> _WHAT THE TASK REQUIRES_
Copy the full listing exactly.
********************
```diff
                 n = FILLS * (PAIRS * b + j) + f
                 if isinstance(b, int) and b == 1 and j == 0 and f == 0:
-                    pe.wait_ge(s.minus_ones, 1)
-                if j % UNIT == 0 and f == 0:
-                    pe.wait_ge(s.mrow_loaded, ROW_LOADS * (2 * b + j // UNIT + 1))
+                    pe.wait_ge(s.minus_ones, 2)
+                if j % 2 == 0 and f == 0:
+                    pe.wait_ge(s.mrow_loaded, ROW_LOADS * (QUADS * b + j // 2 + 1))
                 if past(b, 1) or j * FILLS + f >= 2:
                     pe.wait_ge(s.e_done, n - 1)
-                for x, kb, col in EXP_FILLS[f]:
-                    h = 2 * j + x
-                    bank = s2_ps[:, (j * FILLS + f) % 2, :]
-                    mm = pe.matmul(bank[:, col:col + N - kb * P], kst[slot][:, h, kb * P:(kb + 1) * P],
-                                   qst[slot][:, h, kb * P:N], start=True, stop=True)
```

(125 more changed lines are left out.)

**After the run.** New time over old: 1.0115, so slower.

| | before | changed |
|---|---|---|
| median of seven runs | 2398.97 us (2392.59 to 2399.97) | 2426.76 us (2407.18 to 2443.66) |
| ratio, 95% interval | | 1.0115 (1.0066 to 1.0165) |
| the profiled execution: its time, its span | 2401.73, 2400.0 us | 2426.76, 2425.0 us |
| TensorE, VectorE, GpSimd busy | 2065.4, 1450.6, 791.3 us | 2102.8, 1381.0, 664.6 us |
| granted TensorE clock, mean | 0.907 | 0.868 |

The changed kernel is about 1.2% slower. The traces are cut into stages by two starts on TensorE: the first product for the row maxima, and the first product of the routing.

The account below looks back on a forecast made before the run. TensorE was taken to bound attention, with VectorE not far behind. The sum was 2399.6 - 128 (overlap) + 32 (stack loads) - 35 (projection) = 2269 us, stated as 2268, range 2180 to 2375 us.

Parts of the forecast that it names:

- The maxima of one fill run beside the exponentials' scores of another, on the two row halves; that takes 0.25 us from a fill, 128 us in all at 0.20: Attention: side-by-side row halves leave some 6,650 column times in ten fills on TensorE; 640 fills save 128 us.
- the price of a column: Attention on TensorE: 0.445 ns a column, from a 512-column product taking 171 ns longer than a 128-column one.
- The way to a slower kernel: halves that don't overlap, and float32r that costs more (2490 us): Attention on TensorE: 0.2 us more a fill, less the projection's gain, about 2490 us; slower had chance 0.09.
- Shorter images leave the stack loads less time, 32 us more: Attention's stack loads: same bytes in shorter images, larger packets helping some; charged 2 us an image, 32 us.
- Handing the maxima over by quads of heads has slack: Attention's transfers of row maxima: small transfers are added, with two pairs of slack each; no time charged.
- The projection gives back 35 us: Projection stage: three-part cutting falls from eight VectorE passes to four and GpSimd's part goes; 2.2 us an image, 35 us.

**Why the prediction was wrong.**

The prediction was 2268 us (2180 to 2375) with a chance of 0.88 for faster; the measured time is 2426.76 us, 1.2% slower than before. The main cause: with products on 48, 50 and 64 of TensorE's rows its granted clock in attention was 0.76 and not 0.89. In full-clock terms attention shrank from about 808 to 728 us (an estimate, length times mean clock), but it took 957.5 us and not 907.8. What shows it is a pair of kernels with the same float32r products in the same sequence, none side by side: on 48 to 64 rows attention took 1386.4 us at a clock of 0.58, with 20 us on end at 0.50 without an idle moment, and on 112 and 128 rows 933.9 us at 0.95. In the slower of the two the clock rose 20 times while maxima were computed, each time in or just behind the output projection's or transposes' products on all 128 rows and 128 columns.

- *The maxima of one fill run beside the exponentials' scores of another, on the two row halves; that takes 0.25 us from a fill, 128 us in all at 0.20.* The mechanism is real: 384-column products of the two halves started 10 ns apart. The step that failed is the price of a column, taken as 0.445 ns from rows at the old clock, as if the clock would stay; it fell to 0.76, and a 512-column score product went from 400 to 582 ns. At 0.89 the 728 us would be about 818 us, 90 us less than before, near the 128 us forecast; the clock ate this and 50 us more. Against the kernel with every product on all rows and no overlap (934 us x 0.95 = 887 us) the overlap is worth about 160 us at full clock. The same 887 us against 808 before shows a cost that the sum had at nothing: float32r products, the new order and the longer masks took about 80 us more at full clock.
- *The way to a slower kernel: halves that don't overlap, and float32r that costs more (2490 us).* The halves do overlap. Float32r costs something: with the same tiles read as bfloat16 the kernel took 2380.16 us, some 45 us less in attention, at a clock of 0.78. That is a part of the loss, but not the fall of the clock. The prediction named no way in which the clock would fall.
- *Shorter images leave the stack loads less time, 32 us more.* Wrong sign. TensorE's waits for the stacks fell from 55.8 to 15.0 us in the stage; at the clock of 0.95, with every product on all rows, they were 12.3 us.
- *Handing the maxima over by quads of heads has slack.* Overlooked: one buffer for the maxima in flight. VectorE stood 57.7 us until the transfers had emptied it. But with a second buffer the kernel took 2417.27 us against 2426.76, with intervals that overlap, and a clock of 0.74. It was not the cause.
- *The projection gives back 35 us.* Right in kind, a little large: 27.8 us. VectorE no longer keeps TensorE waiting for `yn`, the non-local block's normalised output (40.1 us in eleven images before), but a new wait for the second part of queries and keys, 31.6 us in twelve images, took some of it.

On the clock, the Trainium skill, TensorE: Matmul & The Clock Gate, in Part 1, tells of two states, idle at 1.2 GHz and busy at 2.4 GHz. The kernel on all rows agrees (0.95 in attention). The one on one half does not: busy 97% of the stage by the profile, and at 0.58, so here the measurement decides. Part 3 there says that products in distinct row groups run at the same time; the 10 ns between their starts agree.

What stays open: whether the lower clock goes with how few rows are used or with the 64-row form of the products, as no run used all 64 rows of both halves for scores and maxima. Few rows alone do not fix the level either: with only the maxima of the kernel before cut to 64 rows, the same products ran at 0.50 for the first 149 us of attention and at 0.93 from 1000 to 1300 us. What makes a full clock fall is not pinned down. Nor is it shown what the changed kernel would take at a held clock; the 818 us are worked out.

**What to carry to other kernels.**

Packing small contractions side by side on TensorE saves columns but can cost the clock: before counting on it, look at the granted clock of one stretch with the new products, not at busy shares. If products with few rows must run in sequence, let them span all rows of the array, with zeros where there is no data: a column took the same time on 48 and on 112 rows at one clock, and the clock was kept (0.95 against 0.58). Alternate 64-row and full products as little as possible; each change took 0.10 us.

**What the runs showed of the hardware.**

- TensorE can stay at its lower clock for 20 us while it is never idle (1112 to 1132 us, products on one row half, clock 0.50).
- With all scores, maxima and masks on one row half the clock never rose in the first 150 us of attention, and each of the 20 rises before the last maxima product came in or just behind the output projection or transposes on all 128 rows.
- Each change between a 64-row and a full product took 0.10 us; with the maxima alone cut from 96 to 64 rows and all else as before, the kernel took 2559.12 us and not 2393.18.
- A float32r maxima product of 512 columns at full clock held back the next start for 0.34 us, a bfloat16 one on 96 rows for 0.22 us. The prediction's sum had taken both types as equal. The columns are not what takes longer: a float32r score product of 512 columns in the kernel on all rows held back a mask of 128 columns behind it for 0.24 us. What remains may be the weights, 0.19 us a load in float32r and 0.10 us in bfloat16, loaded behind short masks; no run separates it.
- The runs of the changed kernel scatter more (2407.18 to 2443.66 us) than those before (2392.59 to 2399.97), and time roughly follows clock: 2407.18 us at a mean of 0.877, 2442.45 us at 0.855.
********************
> _OUTPUT_
```diff
                 n = FILLS * (PAIRS * b + j) + f
                 if isinstance(b, int) and b == 1 and j == 0 and f == 0:
-                    pe.wait_ge(s.minus_ones, 1)
-                if j % UNIT == 0 and f == 0:
-                    pe.wait_ge(s.mrow_loaded, ROW_LOADS * (2 * b + j // UNIT + 1))
+                    pe.wait_ge(s.minus_ones, 2)
+                if j % 2 == 0 and f == 0:
+                    pe.wait_ge(s.mrow_loaded, ROW_LOADS * (QUADS * b + j // 2 + 1))
                 if past(b, 1) or j * FILLS + f >= 2:
                     pe.wait_ge(s.e_done, n - 1)
-                for x, kb, col in EXP_FILLS[f]:
-                    h = 2 * j + x
-                    bank = s2_ps[:, (j * FILLS + f) % 2, :]
-                    mm = pe.matmul(bank[:, col:col + N - kb * P], kst[slot][:, h, kb * P:(kb + 1) * P],
-                                   qst[slot][:, h, kb * P:N], start=True, stop=True)
```

(125 more changed lines are left out.)

**After the run.** New time over old: 1.0115, so slower.

| | before | changed |
|---|---|---|
| median of seven runs | 2398.97 us (2392.59 to 2399.97) | 2426.76 us (2407.18 to 2443.66) |
| ratio, 95% interval | | 1.0115 (1.0066 to 1.0165) |
| the profiled execution: its time, its span | 2401.73, 2400.0 us | 2426.76, 2425.0 us |
| TensorE, VectorE, GpSimd busy | 2065.4, 1450.6, 791.3 us | 2102.8, 1381.0, 664.6 us |
| granted TensorE clock, mean | 0.907 | 0.868 |

The changed kernel is about 1.2% slower. The traces are cut into stages by two starts on TensorE: the first product for the row maxima, and the first product of the routing.

The account below looks back on a forecast made before the run. TensorE was taken to bound attention, with VectorE not far behind. The sum was 2399.6 - 128 (overlap) + 32 (stack loads) - 35 (projection) = 2269 us, stated as 2268, range 2180 to 2375 us.

Parts of the forecast that it names:

- The maxima of one fill run beside the exponentials' scores of another, on the two row halves; that takes 0.25 us from a fill, 128 us in all at 0.20: Attention: side-by-side row halves leave some 6,650 column times in ten fills on TensorE; 640 fills save 128 us.
- the price of a column: Attention on TensorE: 0.445 ns a column, from a 512-column product taking 171 ns longer than a 128-column one.
- The way to a slower kernel: halves that don't overlap, and float32r that costs more (2490 us): Attention on TensorE: 0.2 us more a fill, less the projection's gain, about 2490 us; slower had chance 0.09.
- Shorter images leave the stack loads less time, 32 us more: Attention's stack loads: same bytes in shorter images, larger packets helping some; charged 2 us an image, 32 us.
- Handing the maxima over by quads of heads has slack: Attention's transfers of row maxima: small transfers are added, with two pairs of slack each; no time charged.
- The projection gives back 35 us: Projection stage: three-part cutting falls from eight VectorE passes to four and GpSimd's part goes; 2.2 us an image, 35 us.

**Why the prediction was wrong.**

The prediction was 2268 us (2180 to 2375) with a chance of 0.88 for faster; the measured time is 2426.76 us, 1.2% slower than before. The main cause: with products on 48, 50 and 64 of TensorE's rows its granted clock in attention was 0.76 and not 0.89. In full-clock terms attention shrank from about 808 to 728 us (an estimate, length times mean clock), but it took 957.5 us and not 907.8. What shows it is a pair of kernels with the same float32r products in the same sequence, none side by side: on 48 to 64 rows attention took 1386.4 us at a clock of 0.58, with 20 us on end at 0.50 without an idle moment, and on 112 and 128 rows 933.9 us at 0.95. In the slower of the two the clock rose 20 times while maxima were computed, each time in or just behind the output projection's or transposes' products on all 128 rows and 128 columns.

- *The maxima of one fill run beside the exponentials' scores of another, on the two row halves; that takes 0.25 us from a fill, 128 us in all at 0.20.* The mechanism is real: 384-column products of the two halves started 10 ns apart. The step that failed is the price of a column, taken as 0.445 ns from rows at the old clock, as if the clock would stay; it fell to 0.76, and a 512-column score product went from 400 to 582 ns. At 0.89 the 728 us would be about 818 us, 90 us less than before, near the 128 us forecast; the clock ate this and 50 us more. Against the kernel with every product on all rows and no overlap (934 us x 0.95 = 887 us) the overlap is worth about 160 us at full clock. The same 887 us against 808 before shows a cost that the sum had at nothing: float32r products, the new order and the longer masks took about 80 us more at full clock.
- *The way to a slower kernel: halves that don't overlap, and float32r that costs more (2490 us).* The halves do overlap. Float32r costs something: with the same tiles read as bfloat16 the kernel took 2380.16 us, some 45 us less in attention, at a clock of 0.78. That is a part of the loss, but not the fall of the clock. The prediction named no way in which the clock would fall.
- *Shorter images leave the stack loads less time, 32 us more.* Wrong sign. TensorE's waits for the stacks fell from 55.8 to 15.0 us in the stage; at the clock of 0.95, with every product on all rows, they were 12.3 us.
- *Handing the maxima over by quads of heads has slack.* Overlooked: one buffer for the maxima in flight. VectorE stood 57.7 us until the transfers had emptied it. But with a second buffer the kernel took 2417.27 us against 2426.76, with intervals that overlap, and a clock of 0.74. It was not the cause.
- *The projection gives back 35 us.* Right in kind, a little large: 27.8 us. VectorE no longer keeps TensorE waiting for `yn`, the non-local block's normalised output (40.1 us in eleven images before), but a new wait for the second part of queries and keys, 31.6 us in twelve images, took some of it.

On the clock, the Trainium skill, TensorE: Matmul & The Clock Gate, in Part 1, tells of two states, idle at 1.2 GHz and busy at 2.4 GHz. The kernel on all rows agrees (0.95 in attention). The one on one half does not: busy 97% of the stage by the profile, and at 0.58, so here the measurement decides. Part 3 there says that products in distinct row groups run at the same time; the 10 ns between their starts agree.

What stays open: whether the lower clock goes with how few rows are used or with the 64-row form of the products, as no run used all 64 rows of both halves for scores and maxima. Few rows alone do not fix the level either: with only the maxima of the kernel before cut to 64 rows, the same products ran at 0.50 for the first 149 us of attention and at 0.93 from 1000 to 1300 us. What makes a full clock fall is not pinned down. Nor is it shown what the changed kernel would take at a held clock; the 818 us are worked out.

**What to carry to other kernels.**

Packing small contractions side by side on TensorE saves columns but can cost the clock: before counting on it, look at the granted clock of one stretch with the new products, not at busy shares. If products with few rows must run in sequence, let them span all rows of the array, with zeros where there is no data: a column took the same time on 48 and on 112 rows at one clock, and the clock was kept (0.95 against 0.58). Alternate 64-row and full products as little as possible; each change took 0.10 us.

**What the runs showed of the hardware.**

- TensorE can stay at its lower clock for 20 us while it is never idle (1112 to 1132 us, products on one row half, clock 0.50).
- With all scores, maxima and masks on one row half the clock never rose in the first 150 us of attention, and each of the 20 rises before the last maxima product came in or just behind the output projection or transposes on all 128 rows.
- Each change between a 64-row and a full product took 0.10 us; with the maxima alone cut from 96 to 64 rows and all else as before, the kernel took 2559.12 us and not 2393.18.
- A float32r maxima product of 512 columns at full clock held back the next start for 0.34 us, a bfloat16 one on 96 rows for 0.22 us. The prediction's sum had taken both types as equal. The columns are not what takes longer: a float32r score product of 512 columns in the kernel on all rows held back a mask of 128 columns behind it for 0.24 us. What remains may be the weights, 0.19 us a load in float32r and 0.10 us in bfloat16, loaded behind short masks; no run separates it.
- The runs of the changed kernel scatter more (2407.18 to 2443.66 us) than those before (2392.59 to 2399.97), and time roughly follows clock: 2407.18 us at a mean of 0.877, 2442.45 us at 0.855.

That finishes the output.